> [EXERCISE DIRECTIONS] Nothing but the lines from the one that contains "L1_cond_B_im: float32 [64, 256]" through the end of the data should be reproduced, and each must match exactly.
....................
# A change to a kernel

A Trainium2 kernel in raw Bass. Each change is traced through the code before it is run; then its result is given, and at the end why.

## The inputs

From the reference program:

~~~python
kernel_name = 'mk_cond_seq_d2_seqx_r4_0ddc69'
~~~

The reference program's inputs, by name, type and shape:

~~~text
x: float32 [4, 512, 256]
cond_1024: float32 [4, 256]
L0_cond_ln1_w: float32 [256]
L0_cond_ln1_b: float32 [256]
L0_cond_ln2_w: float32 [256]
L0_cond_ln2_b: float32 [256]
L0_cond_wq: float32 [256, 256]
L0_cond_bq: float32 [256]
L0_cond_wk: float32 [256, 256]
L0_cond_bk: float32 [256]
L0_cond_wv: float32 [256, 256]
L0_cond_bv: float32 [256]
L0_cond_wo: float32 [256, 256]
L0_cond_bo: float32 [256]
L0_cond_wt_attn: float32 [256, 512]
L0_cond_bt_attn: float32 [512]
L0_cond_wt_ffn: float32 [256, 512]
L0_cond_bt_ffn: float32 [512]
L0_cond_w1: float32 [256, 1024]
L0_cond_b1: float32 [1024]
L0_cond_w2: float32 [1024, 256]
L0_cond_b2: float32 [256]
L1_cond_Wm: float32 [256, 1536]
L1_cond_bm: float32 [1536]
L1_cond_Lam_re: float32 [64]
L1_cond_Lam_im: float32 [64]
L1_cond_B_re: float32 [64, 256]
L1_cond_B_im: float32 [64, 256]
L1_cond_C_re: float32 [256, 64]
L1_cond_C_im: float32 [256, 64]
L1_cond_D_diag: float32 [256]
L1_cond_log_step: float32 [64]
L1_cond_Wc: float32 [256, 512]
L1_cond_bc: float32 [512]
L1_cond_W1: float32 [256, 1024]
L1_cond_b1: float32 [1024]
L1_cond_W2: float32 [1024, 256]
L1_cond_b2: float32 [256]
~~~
....................
> [WRITTEN ANSWER]
L1_cond_B_im: float32 [64, 256]
L1_cond_C_re: float32 [256, 64]
L1_cond_C_im: float32 [256, 64]
L1_cond_D_diag: float32 [256]
L1_cond_log_step: float32 [64]
L1_cond_Wc: float32 [256, 512]
L1_cond_bc: float32 [512]
L1_cond_W1: float32 [256, 1024]
L1_cond_b1: float32 [1024]
L1_cond_W2: float32 [1024, 256]
L1_cond_b2: float32 [256]
~~~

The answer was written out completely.